We have all read the contradictory articles on caffeine and headaches. Some say that caffeine will give you headaches, others say that this is simply not the case. Well, we got fed up with this barrage of confusing information and decided to get to the bottom of it once and for all. This is what we found.
Coffee has traditionally been seen as having a complicated relationship with headache and migraine. Studies have been published indicating that it both triggers and inhibits them.
The reason for the confusion is that the focus was on the wrong area – how caffeine affects headaches – rather than on the real cause behind the headache in question.
What Can Caffeine Tell Us About The Cause of A Headache?
The experts at The Headache Clinic explain (1):
The confusion is because caffeine has been shown to cause the blood vessels and the arteries to narrow.

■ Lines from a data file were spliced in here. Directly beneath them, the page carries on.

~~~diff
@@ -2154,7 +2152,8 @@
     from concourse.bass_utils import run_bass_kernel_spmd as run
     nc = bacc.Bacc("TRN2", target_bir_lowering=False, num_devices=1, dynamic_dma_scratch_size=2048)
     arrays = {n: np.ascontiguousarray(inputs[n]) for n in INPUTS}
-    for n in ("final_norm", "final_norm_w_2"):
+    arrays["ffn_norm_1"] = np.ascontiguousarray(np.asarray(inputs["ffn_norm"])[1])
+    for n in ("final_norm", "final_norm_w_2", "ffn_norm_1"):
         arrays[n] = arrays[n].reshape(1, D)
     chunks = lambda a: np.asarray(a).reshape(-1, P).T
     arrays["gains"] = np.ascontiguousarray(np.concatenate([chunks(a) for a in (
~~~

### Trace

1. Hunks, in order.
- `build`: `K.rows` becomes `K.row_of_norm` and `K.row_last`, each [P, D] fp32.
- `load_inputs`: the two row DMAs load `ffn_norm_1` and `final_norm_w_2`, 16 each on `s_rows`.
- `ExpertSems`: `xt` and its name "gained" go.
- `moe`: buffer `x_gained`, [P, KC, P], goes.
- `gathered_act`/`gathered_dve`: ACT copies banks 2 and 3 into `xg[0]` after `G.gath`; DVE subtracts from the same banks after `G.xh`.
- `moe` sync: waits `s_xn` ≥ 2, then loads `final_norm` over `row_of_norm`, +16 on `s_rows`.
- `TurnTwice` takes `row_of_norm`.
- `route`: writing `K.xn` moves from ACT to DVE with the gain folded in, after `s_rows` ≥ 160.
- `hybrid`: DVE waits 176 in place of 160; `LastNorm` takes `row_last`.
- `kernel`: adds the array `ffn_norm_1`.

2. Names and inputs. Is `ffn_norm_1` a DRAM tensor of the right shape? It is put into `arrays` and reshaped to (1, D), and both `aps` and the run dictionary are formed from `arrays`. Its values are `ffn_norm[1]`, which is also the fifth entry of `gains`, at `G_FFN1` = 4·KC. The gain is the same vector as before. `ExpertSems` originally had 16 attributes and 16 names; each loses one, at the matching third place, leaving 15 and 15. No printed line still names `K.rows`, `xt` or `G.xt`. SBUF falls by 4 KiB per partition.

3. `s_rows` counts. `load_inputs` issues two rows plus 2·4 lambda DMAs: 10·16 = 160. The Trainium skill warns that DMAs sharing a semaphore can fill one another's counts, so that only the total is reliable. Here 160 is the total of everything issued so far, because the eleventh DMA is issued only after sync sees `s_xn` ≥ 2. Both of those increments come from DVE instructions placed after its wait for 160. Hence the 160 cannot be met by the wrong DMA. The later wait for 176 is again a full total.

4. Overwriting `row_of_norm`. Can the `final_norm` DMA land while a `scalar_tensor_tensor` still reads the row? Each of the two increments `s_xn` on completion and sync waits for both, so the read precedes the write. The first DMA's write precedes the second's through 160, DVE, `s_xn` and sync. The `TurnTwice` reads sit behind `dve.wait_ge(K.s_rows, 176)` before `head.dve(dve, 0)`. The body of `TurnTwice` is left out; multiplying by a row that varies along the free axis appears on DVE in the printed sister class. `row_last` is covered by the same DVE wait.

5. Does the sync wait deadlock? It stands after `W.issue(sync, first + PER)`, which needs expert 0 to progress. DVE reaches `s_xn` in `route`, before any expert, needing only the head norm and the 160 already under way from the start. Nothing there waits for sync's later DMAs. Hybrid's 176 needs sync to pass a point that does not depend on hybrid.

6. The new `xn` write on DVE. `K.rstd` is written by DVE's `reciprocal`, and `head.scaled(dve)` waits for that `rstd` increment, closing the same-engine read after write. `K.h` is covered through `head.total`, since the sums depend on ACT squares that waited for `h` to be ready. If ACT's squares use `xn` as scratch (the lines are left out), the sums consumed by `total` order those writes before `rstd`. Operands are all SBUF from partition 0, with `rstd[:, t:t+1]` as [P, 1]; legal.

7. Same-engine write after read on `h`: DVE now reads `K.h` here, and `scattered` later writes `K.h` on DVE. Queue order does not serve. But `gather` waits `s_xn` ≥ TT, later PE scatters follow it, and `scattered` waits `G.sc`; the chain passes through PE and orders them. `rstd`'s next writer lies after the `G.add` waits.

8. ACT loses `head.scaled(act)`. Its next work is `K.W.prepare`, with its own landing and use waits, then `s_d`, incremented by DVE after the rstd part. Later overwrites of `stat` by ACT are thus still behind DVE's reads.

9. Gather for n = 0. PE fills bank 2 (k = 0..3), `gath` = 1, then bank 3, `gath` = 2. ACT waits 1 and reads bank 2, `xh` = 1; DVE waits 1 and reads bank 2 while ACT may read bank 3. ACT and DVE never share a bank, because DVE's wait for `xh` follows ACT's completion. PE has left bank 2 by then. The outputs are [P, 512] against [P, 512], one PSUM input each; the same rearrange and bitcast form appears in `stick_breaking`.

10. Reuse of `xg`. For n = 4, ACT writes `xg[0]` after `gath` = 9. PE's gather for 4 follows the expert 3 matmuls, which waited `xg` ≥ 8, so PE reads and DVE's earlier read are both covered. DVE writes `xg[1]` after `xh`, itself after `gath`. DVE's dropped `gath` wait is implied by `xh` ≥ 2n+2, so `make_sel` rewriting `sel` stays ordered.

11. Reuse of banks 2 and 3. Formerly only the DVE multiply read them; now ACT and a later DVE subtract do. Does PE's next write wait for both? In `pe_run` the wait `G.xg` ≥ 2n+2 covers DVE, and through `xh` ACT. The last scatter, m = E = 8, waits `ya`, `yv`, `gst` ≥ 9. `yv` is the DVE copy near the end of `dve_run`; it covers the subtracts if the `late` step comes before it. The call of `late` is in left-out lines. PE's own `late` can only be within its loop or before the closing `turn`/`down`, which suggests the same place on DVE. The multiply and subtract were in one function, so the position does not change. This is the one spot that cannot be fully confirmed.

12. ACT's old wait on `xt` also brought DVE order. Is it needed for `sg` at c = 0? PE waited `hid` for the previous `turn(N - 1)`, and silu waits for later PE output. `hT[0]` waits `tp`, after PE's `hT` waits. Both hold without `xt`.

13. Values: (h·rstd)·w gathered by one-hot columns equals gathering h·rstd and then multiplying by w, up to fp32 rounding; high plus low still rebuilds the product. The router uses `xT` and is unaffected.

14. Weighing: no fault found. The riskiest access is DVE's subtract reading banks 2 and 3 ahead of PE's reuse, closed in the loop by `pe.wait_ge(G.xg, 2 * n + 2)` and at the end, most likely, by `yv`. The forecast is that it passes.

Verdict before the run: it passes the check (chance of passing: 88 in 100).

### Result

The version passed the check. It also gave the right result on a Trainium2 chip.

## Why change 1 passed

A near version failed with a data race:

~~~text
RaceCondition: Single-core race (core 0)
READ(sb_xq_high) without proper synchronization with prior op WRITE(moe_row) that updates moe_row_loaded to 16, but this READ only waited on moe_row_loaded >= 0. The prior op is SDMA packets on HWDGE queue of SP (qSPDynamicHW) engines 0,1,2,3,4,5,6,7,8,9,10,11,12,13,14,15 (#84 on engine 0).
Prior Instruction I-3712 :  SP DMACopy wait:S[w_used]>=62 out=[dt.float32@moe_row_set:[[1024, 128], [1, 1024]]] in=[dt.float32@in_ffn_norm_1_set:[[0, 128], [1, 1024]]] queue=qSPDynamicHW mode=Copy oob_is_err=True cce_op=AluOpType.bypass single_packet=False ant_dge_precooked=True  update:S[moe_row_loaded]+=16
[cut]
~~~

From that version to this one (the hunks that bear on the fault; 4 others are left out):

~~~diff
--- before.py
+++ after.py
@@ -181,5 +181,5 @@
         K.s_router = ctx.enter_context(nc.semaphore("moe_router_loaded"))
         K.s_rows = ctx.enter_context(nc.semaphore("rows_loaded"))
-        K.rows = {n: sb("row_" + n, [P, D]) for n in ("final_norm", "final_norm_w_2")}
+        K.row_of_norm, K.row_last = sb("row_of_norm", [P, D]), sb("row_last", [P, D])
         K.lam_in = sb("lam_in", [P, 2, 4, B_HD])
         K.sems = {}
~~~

If caffeine helps to reduce the headache then the headaches are likely caused by swollen/ or dilated arteries. The caffeine then narrows or constricts the arteries causing the headache to ease off and indicating that the headaches are arterial.
If caffeine triggers a headache, this is because the narrowed blood vessels reduce the blood flow to the muscles, so the muscles start to cramp indicating that their muscles are the main cause of the pain.
At the same time, caffeine does not directly cause headaches, but too much of the substance can trigger “caffeine rebound”.
A caffeine rebound headache occurs from withdrawal of caffeine after a sufferer continually consumes too much of the substance. This is very applicable during a religious fasting period. Though the physical side effects can be severe, only 2% of the population suffers from caffeine rebound.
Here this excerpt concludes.